Tuesday, March 17, 2015

The Trouble With Faith Healing

One of the big tenets of magick that gets pushed over and over again here in the blogosphere is that in order to obtain the best results, you need to combine your magical operations with as many mundane steps toward your goal as possible. In terms of probability this is easy to understand. Magical powers have limits in terms of the probability shifts that they can produce, so the key is to use mundane steps to bring the likelihood of success within that range. Then you employ a magical operation to push the odds the rest of the way.

Magical healing works exactly the same way, whether it's being practiced by ceremonialists or churches that employ various forms of faith healing. The problem with some of those faith healing groups, though, is that in addition to teaching that spiritual techniques can be used to heal, they also insist that their methods must be used in place of conventional medicine. I see it as a failure of their theology, in which the notion of spiritual faith gets extended to encompass mundane connotations of belief.

Specifically, the teaching appears to be that any use of mundane medical technology constitutes "doubt" in what they perceive as the power of God. And in any other context, that's just dumb. Let's say that you have a friend who agrees to help you out on some sort of project. If you then continue to seek help from other friends on the same project, does it mean you "lack faith" in the first friend? Of course not. Spiritual healing can certainly help with medical problems and issues, but it works best when combined with every possible mundane treatment. And on its own, it's generally far less effective than conventional medicine.

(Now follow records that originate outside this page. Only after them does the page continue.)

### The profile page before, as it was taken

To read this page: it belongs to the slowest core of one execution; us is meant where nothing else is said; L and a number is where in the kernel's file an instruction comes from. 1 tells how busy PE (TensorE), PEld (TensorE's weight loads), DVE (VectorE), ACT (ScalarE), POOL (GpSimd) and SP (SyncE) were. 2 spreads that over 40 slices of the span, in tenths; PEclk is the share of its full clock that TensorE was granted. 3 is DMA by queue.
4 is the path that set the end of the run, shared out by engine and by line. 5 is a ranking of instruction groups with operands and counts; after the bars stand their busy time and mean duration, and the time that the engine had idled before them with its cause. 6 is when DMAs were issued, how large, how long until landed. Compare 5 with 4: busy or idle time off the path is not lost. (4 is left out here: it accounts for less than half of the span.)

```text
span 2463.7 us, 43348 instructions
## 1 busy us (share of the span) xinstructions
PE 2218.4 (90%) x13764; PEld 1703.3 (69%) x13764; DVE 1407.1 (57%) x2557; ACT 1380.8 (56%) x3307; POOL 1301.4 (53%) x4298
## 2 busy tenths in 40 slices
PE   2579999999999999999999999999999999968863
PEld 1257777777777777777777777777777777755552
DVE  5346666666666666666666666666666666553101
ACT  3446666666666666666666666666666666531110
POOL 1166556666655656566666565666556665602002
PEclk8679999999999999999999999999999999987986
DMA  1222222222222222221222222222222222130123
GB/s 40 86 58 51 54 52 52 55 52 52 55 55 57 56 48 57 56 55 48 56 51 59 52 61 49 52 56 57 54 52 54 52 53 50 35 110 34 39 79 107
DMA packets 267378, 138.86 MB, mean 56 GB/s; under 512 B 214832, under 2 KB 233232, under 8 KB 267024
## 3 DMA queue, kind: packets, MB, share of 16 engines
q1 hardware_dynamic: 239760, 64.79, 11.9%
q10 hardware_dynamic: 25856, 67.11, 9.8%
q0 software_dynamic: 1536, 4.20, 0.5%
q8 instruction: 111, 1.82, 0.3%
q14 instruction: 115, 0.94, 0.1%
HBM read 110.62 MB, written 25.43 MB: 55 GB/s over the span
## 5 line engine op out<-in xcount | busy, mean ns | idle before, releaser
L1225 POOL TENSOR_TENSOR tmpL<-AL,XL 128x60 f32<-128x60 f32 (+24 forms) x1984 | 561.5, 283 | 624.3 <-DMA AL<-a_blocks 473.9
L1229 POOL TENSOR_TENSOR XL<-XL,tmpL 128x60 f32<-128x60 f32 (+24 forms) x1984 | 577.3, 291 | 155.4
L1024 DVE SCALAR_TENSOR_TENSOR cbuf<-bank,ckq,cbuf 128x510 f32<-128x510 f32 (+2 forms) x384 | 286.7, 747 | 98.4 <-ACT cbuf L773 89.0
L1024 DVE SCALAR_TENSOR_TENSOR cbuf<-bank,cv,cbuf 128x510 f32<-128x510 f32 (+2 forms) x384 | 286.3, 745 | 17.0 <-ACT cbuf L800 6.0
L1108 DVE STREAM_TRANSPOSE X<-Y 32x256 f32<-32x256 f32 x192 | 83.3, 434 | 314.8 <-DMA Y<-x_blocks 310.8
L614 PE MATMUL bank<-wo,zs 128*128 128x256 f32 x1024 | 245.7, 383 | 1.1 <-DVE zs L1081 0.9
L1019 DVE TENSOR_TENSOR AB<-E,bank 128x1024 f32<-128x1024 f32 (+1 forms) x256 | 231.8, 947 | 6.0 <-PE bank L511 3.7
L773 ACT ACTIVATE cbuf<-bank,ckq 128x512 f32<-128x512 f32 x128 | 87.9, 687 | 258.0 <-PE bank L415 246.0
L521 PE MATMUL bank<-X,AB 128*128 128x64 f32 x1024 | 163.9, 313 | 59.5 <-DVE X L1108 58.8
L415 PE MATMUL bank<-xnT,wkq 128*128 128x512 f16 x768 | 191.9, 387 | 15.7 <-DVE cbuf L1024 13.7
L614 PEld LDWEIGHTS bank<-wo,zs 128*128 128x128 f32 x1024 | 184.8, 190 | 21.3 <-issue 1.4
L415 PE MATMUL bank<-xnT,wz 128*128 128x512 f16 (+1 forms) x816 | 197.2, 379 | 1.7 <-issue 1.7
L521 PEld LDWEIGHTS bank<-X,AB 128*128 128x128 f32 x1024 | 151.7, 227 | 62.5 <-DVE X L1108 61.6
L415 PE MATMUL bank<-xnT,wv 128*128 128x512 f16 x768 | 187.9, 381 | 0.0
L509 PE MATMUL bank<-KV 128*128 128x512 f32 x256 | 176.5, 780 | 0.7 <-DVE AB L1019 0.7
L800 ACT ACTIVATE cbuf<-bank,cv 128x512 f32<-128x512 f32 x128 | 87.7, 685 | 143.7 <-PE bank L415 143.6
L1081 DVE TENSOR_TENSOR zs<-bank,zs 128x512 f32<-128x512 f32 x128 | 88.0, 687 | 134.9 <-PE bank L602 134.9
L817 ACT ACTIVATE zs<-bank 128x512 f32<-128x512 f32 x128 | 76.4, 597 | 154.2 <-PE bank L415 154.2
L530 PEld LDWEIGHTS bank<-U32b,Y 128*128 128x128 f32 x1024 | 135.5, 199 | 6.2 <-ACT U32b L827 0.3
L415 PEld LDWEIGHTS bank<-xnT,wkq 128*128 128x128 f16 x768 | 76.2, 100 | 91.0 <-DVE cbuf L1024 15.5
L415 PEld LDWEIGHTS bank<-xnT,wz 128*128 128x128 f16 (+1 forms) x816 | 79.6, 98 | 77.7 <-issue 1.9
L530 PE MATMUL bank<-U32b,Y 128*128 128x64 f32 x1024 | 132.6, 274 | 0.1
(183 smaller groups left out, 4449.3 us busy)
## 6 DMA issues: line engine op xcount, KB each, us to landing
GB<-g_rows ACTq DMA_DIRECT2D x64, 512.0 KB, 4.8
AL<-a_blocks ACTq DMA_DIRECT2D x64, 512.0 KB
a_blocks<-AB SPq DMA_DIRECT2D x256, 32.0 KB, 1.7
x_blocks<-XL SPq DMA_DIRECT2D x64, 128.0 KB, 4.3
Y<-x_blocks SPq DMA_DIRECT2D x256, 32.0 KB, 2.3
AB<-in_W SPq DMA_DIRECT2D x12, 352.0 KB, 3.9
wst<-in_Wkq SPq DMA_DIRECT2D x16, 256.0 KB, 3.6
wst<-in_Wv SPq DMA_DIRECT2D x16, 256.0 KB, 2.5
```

With that in mind, the state of Idaho is considering limiting faith exemptions to the state's child neglect laws for medical care, after a string of preventable deaths among the children of the Followers of Christ, a faith-healing group that eschews conventional medicine. But state representative Christy Perry, who represents a district in which many members of the group reside, claims that this policy would violate their religious rights.

Perry says that a proposed ban on faith-healing would violate the religious rights of her constituents. The legislation, which would limit faith exemptions for medical care in the state’s child neglect law was proposed after a string of preventable child deaths in Perry’s district. The 12 who died were children of sect members. Most of the children died from causes like pneumonia, sepsis and easily treatable cases of food poisoning.

But Perry argues that it’s well within the Canyon County sect’s First Amendment right to refuse medical care for their children on religious grounds. She says those trying to reform the laws are denying the sect their religious freedoms. “Is it really because these children are dying more so than other children, or is this really about an attack on a religion you don’t agree with?” Perry told Aljazeera.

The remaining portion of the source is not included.